1. başlığı görür görmez aklıma gelen ilk isim!

    kadın resmen kabusumuzdu. evet, anlatmaya başlıyorum ama baya uzun.

    bir akşam vakti odada arkadaşlarla takılıyoruz. kapı açıldı ve bavuluyla birlikte acayip güler yüzlü bir kadın girdi. biz de gülerek karşıladık tabi. hepimizi öptü, tanıştık vs. boş yatağı gösterdik, boş dolabı da gösterdik. tamam dedi yatağının üzerine oturdu. o oturuşla bir daha hic kalkmadı. akşam 8 gibi geldi gece 1 oldu kadın oturuş pozisyonunu hiç bozmadan, botunu, atkısını, montunu hic cıkarmadan oturdu. bak saat daha fazla geç olmadan aşağıdan yastik, yorgan, nevresim al dedik. tamam dedi ama gitmedi. gece 1 oldu, biz yatiyoruz artık ışıkları kapatacağız dedik. olur kapatın dedi. e yorganin yastigin yok dedik. olsun, sorun degil dedi. ışığı kapattık yattık. kız yatakta hala montuyla atkısıyla botlarıyla oturmaya devam ediyor. kimse bir bok anlamadı tabi. neyse karanlıktaki gölgesiyle yattık biz. sabah bir uyandık kız aynı pozisyonda oturuyor ama uyuyakalmış.
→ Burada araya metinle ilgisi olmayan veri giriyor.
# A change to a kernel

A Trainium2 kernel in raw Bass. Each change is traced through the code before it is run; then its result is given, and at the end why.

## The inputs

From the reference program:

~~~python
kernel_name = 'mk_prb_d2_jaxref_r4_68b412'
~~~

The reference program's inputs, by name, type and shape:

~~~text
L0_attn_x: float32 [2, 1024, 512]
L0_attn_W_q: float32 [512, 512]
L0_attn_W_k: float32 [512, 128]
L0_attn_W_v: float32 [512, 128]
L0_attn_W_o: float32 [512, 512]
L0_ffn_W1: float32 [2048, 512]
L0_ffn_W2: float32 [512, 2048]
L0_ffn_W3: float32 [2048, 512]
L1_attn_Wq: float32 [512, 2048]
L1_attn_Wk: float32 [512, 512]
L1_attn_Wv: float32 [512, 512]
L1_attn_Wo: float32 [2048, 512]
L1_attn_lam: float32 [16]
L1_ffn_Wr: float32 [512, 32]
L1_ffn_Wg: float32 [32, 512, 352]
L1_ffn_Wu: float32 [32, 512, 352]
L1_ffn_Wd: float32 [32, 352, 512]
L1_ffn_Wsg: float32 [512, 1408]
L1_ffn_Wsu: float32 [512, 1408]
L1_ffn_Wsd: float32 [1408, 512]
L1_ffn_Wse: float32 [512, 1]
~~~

    bundan sonraki süre ise daha tuhaf. her gece sabaha karşı odaya tanımadığımız kişiler dalıyor, arkadaşı sabah namazı için uyandırıyor. kızların sesine hepimiz uyanıyoruz ama bizim yeni oda arkadaşı tövbe uyanmıyor. resmen kavga sebebi. sabahın 5'inde üç dört kız geliyor "abla" uyan abla uyan diye bunu dürtüyor. uyanana kadar. daha sonra öğrendik ki şimdinin fetö terör örgütü, bir zamanların hoca efendilerinin cemaat üyesiymiş ve bir süreliğine devlet yurtlarındaki kızlar için görevlendirilmiş. kendi söyledi. (yurt müdürü ve memurları bu evrede kandırılmakla meşguller)
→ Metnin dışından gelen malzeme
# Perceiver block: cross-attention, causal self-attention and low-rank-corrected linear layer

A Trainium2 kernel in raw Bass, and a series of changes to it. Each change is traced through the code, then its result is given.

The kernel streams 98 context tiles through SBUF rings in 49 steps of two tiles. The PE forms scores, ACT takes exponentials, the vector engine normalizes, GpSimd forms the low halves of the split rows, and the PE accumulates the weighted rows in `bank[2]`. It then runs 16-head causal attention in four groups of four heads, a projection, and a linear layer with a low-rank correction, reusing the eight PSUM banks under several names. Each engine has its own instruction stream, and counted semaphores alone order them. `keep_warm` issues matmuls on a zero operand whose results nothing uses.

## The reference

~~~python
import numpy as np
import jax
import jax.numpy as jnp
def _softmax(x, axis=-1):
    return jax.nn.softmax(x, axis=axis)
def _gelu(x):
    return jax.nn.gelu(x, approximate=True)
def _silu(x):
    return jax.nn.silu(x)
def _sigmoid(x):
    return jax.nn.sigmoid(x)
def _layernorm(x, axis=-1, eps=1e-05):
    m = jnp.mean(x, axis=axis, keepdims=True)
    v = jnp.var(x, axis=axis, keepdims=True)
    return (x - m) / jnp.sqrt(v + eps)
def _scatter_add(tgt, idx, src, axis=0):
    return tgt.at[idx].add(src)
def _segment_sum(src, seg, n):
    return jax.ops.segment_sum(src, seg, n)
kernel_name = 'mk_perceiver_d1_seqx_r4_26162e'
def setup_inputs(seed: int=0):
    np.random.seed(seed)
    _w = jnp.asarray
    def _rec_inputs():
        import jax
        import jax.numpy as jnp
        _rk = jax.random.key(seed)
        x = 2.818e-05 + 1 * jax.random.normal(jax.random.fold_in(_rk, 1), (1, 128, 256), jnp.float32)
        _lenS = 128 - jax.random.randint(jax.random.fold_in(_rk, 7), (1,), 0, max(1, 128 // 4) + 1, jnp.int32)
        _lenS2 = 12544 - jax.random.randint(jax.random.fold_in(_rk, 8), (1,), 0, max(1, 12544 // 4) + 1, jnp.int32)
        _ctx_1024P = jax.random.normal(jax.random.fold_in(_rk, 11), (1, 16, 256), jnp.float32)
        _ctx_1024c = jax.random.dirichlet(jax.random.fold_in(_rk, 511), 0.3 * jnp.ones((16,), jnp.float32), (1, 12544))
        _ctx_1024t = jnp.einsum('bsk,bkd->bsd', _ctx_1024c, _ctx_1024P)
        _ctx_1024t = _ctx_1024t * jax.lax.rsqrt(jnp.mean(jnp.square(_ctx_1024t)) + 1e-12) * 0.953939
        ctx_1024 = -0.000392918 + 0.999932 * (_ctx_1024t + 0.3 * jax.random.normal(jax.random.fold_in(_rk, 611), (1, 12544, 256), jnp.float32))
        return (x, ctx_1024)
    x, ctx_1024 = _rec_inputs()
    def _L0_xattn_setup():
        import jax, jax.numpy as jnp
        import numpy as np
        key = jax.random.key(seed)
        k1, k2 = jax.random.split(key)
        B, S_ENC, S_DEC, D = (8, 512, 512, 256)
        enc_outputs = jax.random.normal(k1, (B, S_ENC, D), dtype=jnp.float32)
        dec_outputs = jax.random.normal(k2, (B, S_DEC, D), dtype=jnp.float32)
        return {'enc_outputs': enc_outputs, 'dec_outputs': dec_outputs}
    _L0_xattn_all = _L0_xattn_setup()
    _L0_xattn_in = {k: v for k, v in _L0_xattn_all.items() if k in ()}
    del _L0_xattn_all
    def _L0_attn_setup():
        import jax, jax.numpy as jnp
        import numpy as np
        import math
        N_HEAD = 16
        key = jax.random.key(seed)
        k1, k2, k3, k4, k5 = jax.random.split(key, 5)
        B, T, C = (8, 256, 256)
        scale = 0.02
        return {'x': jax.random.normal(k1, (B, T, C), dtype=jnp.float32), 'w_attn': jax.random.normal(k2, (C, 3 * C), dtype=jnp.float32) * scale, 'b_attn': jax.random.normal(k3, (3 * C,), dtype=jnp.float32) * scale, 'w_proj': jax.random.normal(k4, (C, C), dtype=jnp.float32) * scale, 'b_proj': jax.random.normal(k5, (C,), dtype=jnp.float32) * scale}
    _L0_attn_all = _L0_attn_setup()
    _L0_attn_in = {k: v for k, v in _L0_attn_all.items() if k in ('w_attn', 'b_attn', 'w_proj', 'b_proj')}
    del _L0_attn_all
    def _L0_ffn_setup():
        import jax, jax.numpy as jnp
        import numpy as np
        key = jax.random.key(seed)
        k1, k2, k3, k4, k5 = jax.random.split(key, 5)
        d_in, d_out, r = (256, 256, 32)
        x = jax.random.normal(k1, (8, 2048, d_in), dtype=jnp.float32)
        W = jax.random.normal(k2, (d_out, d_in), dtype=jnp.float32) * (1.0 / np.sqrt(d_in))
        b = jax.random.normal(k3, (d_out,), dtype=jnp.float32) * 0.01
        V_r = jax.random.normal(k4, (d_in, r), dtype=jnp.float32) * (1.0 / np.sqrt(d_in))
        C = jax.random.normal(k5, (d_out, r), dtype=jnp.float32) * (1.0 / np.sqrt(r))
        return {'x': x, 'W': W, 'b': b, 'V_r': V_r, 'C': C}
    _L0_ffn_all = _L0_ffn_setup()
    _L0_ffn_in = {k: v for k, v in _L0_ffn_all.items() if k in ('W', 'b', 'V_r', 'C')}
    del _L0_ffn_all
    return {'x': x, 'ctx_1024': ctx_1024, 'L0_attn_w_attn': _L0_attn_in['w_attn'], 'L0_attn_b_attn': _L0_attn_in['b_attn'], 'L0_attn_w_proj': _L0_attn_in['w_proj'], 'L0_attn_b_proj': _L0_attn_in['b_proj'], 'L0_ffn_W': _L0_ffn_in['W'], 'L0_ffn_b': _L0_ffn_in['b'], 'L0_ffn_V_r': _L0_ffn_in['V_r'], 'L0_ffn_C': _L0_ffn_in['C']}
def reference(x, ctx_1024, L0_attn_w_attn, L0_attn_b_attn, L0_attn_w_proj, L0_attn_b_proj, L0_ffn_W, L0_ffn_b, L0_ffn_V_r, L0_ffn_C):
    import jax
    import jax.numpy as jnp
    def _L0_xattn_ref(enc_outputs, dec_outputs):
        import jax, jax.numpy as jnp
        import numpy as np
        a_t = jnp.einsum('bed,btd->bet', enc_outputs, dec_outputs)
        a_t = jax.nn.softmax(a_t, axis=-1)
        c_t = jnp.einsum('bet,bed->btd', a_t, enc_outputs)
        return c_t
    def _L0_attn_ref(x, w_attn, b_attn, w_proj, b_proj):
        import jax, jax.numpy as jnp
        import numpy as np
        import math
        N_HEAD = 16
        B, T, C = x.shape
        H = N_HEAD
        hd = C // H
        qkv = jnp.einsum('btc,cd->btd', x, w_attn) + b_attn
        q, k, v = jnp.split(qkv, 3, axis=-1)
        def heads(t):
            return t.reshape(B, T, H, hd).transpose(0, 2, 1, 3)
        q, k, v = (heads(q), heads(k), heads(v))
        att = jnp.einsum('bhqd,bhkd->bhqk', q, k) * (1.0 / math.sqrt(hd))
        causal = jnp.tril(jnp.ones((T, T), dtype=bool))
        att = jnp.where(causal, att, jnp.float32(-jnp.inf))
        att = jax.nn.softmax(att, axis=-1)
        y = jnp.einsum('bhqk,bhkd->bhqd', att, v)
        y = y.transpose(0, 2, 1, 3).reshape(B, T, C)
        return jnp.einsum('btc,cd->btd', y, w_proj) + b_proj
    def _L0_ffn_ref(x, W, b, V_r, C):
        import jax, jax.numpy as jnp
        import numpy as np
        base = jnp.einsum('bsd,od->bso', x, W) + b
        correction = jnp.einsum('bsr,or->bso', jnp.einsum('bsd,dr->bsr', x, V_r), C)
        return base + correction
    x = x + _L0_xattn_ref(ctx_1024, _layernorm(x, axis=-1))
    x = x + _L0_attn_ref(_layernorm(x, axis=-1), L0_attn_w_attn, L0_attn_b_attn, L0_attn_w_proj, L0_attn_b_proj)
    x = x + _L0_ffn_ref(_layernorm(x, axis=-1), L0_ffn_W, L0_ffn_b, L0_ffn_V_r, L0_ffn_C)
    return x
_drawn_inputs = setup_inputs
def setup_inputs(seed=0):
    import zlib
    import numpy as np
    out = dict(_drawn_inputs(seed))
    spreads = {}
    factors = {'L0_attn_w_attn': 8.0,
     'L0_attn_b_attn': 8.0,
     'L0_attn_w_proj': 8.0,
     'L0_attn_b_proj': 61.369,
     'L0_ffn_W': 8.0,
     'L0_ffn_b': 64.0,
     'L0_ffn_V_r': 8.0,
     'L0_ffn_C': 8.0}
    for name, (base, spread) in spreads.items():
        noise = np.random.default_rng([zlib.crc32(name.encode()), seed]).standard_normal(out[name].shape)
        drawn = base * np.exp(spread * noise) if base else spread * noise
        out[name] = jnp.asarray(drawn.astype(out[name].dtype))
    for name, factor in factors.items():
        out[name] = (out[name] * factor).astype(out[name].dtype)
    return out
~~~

    canımıza tak eden olay ise kadın hiç yıkanmıyordu sözlük! yok yıkanmıyor. geleli 1 ay olmuş hiç yıkanmadı. ve kokusundan öleceğiz. zaten kıç kadar odada 8 kişi kalıyoruz her şey yeterince zor. bir de kadın kıyafetleriyle uyuyor! kot etek, eteğin altında tayt, kazak, hırka, başörtüsü her şeyiyle uyuyor işte. neyse aramızda konuştuk. birimiz düzgünce, arkadaşı da kırmadan biraz daha temiz olmasını söyleyeceğiz. peki kim konuşacak. tabii ki ben... neyse aldım karşıma düzgünce anlattım, karşılıklı sorumluluktur, kişisel temizliktir,yurt şartlarıdır vs. diye. tamam dedi, çok özür dilerim dedi. havlusunu aldı (havlusu varmış biz şok), duşa gitti. tam 3 saat hiç cıkmadı. kontrole gittik yanına, kabinden hic su sesi gelmiyor. kendisi iyiyim, yıkaniyorum diyor ama hiç su sesi gelmiyor. bu işten hicbir sey anlamadık. yıkanıp yıkanmadığını da pek anlamadık. ama sonra da bir şey değismedi. yine yıkanmadı... daha doğrusu ayda bir kere yıkanıyordu. o da sanırım gusül içindir.

    bir gün de hiç unutmam vize haftası ve malum arkadaşın öğleden sonra saat 3'te vizesi var. vizeden önce biraz kore dizisi izleyeyim bari dedi ve dizi izlemeye başladı. saat 1 oldu hala izliyor, saat 2 oldu hala izliyor. bak 3'te vizen var kacıracaksın diyoruz cevap bile vermiyor. saat 3 oldu hala izliyor. aksam 5-6 oldu, bilgisayarı kapatti ve aaa akşam olmuş vize kaçtı tüh dedi. e biz seni uyardık dedik, duymadım ki dedi. neyse yaa aman gitsem de kalırdım zaten, ne güzel dizi izledim işte dedi.

    hatun resmen bir sene hepimizi trolledi. bir sonraki sene de kendisini görmedik. bu anlattıklarım yarısı bile değil. gerçekten çok tuhaf biriydi.